Review aktueller Methoden in der 3D Lungenbildgebung
15.07.2026
Die Lunge verfügt über einen sehr heterogenen Aufbau. Daher ist es von hoher Bedeutung, pathologische Veränderungen nicht nur festzustellen, sondern auch zu verorten. In einer Übersichtsarbeit, erschienen in Frontiers in Physiology, werden verschiedene aktuelle Ansätze der Lungenbildgebung unter diesem Aspekt einander gegenübergestellt.
Die umfangreichsten Fähigkeiten verspricht eine Kombination aus µCT und Lichtmikroskopie, ggf. unter der Verwendung immunhistochemischer Marker. Einen Mehrwert versprechen die untersuchten Methoden bei der Formulierung gezielter Behandlungsstrategien und der Übertragung von Ergebnissen aus der Grundlagenforschung auf den Menschen.

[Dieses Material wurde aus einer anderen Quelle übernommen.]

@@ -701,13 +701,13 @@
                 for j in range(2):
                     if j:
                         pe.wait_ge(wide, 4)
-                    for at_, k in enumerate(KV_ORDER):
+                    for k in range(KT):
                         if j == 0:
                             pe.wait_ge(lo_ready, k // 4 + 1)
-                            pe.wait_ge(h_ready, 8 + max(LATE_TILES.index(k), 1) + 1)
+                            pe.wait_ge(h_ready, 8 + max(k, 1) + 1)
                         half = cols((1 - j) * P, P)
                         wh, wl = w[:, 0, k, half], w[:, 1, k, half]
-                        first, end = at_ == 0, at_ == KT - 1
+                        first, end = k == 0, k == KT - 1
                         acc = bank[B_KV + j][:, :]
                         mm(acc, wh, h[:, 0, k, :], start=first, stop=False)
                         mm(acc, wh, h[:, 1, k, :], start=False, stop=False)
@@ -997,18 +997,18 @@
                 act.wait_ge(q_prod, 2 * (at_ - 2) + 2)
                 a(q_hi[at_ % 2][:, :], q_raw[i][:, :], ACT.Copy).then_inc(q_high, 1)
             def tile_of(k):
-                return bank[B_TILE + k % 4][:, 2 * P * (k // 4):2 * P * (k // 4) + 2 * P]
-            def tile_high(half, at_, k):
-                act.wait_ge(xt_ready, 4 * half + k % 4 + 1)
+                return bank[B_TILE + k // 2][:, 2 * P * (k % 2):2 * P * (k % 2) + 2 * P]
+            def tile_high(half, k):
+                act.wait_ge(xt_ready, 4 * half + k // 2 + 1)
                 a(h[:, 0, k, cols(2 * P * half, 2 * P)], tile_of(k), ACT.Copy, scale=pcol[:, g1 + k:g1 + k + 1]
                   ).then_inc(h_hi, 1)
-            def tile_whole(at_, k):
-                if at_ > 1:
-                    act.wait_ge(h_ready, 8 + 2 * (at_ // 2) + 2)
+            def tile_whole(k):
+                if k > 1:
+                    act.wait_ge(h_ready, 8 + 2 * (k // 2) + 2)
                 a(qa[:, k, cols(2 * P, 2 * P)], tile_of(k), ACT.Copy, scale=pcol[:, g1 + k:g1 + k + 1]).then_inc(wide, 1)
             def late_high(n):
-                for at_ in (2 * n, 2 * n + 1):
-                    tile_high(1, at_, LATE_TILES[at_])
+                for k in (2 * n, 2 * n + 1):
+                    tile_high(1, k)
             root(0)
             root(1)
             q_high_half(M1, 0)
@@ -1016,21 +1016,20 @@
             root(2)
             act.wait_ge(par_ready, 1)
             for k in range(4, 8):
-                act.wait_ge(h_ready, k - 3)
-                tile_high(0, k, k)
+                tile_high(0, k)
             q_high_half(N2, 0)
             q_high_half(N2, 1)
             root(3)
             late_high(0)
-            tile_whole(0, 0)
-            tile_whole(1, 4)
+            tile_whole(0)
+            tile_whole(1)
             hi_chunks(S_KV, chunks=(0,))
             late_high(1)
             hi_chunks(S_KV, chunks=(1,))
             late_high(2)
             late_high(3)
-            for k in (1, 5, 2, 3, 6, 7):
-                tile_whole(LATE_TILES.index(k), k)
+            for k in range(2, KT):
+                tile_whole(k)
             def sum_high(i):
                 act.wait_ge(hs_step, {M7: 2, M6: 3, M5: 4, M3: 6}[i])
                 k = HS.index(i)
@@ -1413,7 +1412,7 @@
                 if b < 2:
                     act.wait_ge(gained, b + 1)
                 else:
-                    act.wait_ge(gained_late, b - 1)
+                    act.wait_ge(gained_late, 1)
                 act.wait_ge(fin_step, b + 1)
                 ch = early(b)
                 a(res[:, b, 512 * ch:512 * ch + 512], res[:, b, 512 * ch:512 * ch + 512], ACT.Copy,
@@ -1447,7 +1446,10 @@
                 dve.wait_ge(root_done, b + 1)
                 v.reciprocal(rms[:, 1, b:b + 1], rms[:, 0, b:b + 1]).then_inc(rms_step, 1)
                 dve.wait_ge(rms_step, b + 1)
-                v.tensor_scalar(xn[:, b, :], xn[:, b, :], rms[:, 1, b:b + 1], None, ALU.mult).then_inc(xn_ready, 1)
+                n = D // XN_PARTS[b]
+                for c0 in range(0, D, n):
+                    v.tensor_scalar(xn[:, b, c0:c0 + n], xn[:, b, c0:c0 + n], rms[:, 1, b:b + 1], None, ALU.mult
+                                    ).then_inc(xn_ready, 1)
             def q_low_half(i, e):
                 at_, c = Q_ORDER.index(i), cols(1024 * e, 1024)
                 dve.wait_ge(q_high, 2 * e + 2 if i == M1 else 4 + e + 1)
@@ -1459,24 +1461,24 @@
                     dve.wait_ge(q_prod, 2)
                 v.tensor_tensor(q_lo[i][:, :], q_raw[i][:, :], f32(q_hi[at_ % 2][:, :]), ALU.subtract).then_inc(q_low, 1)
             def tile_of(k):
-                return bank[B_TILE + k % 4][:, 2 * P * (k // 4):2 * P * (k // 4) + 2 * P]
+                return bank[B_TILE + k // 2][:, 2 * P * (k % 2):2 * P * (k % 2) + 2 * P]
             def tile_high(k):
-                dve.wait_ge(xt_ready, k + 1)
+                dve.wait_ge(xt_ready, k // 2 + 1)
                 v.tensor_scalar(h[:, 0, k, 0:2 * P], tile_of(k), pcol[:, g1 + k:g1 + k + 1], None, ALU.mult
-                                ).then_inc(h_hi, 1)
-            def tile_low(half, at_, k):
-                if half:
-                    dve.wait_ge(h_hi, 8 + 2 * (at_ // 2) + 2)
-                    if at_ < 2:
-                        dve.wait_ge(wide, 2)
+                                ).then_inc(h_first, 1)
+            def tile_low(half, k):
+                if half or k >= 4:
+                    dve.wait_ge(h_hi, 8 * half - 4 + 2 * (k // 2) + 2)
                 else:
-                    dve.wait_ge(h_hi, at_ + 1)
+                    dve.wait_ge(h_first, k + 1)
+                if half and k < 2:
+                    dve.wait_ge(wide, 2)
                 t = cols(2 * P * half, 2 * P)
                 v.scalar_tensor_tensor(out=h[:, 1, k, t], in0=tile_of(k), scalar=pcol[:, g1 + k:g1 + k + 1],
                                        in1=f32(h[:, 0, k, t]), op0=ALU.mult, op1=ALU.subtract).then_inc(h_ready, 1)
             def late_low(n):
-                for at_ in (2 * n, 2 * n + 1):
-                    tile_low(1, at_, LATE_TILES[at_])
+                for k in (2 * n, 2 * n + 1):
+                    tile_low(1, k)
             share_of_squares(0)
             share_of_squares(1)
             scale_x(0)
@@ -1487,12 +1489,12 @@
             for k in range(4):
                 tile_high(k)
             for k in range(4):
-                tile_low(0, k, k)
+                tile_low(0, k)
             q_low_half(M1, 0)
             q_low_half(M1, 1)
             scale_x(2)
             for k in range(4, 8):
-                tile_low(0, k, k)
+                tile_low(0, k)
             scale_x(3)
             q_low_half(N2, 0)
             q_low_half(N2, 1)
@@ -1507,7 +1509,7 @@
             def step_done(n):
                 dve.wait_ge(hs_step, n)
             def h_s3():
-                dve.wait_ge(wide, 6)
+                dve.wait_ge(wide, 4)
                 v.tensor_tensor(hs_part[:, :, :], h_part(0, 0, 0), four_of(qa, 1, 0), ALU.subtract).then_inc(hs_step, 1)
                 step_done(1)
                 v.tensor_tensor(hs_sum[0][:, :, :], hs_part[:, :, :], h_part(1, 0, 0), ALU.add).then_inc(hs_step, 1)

Hier gehts zur Publikation: Frontiers | Methods to localize cell specific alterations within the 3D context of the lung
Kongress des Deutschen Zentrums für Lungenforschung (DZL) in Wiesbaden
09.-11. Juni 2026
Auch in diesem Jahr waren wir vom Institut für Funktionelle und Angewandte Anatomie wieder zahlreich auf dem Kongress des Deutschen Zentrums für Lungenforschung (DZL) vertreten. Die Jahrestagung fand dieses Jahr vom 09. - 11. Juni 2026 in Wiesbaden statt. Dr. Jonas Labode hielt einen spannenden Teaservortrag zu seinem Projekt: "Combination of µCT and immunofluorescence for the location-specific assessment of cellular characteristics" und konnte auch im DZL Academy-Quiz glänzen und den 2. Platz mit seinem Team erreichen. Herzlichen Glückwunsch! Außerdem war unser Institut auch mit einigen Posterbeiträgen gut repräsentiert. Es war wieder schön Kolleg*innen und Freund*innen von anderen Standorten wiederzusehen und gemeinsame Ideen auszutauschen und zu diskutieren. Wir freuen uns schon auf die nächste Jahrestagung in 2027!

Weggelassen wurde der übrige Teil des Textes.